La misión de esa entidad consiste en iluminar a los seres humanos para que puedan recibir la gnosis, el conocimiento redentor, la llamada de lo alto.
Esta gnosis no es sino la comprensión de que el alma está dominada por la materia y ha de liberarse de ésta.


El mensaje de liberación será llevado al hombre por distintos mensajeros, todos ellos encarnaciones del Esplendor: Abraham, Moisés, Buda, Zoroastro, los profetas, Jesús, los apóstoles y, finalmente, Mani, el último iluminador, el último redentor.
El principal enviado antes de Mani fue Jesús, y su cuerpo no fue material, sino mera apariencia.

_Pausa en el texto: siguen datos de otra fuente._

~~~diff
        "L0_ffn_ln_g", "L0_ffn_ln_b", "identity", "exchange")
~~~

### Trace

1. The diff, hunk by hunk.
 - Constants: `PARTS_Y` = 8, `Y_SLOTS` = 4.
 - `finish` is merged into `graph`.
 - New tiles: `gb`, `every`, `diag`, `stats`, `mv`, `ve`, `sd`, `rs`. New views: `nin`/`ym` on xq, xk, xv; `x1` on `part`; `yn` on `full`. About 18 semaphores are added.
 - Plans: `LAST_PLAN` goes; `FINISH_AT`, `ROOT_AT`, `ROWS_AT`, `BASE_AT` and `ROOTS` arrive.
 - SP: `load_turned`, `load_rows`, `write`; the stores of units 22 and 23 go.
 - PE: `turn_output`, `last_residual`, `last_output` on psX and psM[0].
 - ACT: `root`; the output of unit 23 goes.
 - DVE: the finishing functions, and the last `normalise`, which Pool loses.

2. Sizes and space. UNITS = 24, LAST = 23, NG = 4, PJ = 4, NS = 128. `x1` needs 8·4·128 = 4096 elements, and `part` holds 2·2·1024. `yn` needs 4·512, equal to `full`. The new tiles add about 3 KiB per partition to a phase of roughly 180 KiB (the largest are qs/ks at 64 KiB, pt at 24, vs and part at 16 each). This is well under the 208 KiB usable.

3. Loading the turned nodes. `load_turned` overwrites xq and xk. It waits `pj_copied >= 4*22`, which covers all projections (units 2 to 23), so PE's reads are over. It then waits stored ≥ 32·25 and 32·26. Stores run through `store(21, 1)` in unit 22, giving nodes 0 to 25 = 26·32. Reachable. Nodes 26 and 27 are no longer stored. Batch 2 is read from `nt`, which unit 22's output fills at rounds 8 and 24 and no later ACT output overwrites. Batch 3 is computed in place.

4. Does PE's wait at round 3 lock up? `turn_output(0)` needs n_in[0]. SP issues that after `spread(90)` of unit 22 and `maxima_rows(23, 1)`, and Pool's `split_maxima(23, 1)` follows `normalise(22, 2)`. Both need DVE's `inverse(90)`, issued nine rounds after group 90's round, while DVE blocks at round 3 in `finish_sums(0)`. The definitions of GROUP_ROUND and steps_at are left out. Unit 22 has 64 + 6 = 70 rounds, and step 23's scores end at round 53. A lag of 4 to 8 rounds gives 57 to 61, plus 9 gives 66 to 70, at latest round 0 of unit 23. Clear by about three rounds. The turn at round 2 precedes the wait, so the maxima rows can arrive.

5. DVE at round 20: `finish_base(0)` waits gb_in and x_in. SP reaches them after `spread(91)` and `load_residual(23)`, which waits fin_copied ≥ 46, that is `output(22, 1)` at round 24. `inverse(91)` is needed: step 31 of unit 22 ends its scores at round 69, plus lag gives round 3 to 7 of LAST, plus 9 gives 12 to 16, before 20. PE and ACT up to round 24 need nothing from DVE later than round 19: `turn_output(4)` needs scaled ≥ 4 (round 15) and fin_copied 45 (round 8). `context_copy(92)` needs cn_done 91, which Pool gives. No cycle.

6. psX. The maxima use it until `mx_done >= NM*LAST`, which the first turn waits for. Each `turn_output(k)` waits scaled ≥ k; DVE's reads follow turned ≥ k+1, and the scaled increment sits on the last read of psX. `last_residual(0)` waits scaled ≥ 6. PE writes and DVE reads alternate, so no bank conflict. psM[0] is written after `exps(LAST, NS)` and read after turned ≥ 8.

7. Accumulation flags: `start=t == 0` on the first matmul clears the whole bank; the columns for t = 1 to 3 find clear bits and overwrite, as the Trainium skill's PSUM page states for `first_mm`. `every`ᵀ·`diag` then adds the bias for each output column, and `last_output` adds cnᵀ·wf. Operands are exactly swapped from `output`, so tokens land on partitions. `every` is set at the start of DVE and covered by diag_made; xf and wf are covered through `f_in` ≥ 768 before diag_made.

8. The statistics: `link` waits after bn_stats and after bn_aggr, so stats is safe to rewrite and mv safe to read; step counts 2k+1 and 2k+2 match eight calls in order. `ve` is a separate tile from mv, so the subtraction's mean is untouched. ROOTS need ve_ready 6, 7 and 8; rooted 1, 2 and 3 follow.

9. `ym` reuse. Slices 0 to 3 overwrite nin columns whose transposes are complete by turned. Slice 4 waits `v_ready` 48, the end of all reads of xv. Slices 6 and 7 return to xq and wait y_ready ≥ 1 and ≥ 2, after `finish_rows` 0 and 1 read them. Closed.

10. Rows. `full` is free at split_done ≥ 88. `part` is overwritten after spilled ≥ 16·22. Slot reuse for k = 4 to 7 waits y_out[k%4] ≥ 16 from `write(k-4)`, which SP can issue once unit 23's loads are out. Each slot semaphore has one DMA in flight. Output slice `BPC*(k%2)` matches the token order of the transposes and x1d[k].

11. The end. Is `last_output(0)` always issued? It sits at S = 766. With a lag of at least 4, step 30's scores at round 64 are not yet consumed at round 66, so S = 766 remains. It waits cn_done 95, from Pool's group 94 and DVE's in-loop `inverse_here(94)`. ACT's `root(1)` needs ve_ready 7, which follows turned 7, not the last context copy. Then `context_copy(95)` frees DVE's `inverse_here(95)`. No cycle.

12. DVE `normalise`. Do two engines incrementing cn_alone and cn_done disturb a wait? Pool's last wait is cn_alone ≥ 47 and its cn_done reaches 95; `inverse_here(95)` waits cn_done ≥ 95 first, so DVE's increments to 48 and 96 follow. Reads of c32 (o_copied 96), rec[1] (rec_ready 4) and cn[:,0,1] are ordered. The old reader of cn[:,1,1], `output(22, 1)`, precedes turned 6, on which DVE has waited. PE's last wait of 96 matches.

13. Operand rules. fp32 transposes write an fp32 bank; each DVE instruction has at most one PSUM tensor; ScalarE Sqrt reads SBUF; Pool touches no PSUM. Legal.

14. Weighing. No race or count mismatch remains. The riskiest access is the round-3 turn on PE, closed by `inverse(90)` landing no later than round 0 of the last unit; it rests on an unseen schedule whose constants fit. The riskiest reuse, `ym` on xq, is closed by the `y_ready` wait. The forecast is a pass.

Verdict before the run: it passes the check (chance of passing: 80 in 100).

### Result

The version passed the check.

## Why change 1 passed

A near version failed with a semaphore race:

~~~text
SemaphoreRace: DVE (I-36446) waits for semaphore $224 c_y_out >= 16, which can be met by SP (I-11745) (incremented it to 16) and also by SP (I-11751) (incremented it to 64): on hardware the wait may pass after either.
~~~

Al morir el cuerpo de cada ser humano, el alma, si ya ha recibido la gnosis y ha actuado en consecuencia para desligarse de la materia, asciende a la Luz.
Si aún no se ha purificado, se reencarna en otro cuerpo, hasta completar el proceso de conocimiento y redención.
Este proceso terminará cuando se libere la última partícula de Luz.
Los cuerpos no se salvarán sino que quedarán en el Reino de la Materia.


Lo más importante, pues, para el ser humano en esta tierra es alejarse de la materia y alcanzar el conocimiento salvador. Los que han sido iluminados deben a toda costa luchar para liberar la Luz de la Tiniebla, para no alargar el tiempo de prisión en la materia. Deben apartarse de toda actividad mundana. Deben buscar la pureza por encima de todo.


Cuando ya no quede Luz en el Universo, éste será consumido por un fuego de purificación que durará más de mil años.
El Mal, la Materia-Tiniebla, definitivamente derrotada, quedará de nuevo completamente separada del Bien, del Espíritu-Luz. Los dos Poderes volverán a estar, como al principio, distantes y apartados.


***


Los textos sagrados en los que se basaba esta compleja mitología eran, además del nuevo Testamento, los escritos de Mani. La iglesia maniquea rechazaba el Antiguo Testamento.
Consciente de las múltiples interpretaciones que habían sufrido las doctrinas de Jesús, de Buda y de Zaratustra, por no haber dejado nada escrito, Mani se preocupó de que su pensamiento quedara fijado en libros.
Compuso sus obras en su lengua materna, el arameo.
De estos textos - que eran siete, número sagrado - sólo han sobrevivido fragmentos, pero conocemos sus títulos: El Evangelio Viviente o Gran Evangelio, El tesoro de la vida, El tratado, El Libro de los misterios, El Libro de los gigantes, Las cartas y Salmos y oraciones.
El Sabuhragan, entregado al monarca como resumen de sus enseñanzas, fue escrito por Mani en persa, pero no pertenecía al canon.
Otras obras maniqueas que hoy poseemos, como las Exposiciones, el Salterio y el Códice de Colonia, tampoco pertenecían al canon.


A partir del siglo VI, algunos adeptos del maniqueísmo tomaron el nombre de paulicianos, al ser refundados por un tal Pablo, hijo de Gallínico.
En los siglos X y XI bogomilos y cátaros asumieron parte de la herencia maniquea.
Restos visibles del maniqueísmo se conservaron hasta el siglo XVII en China.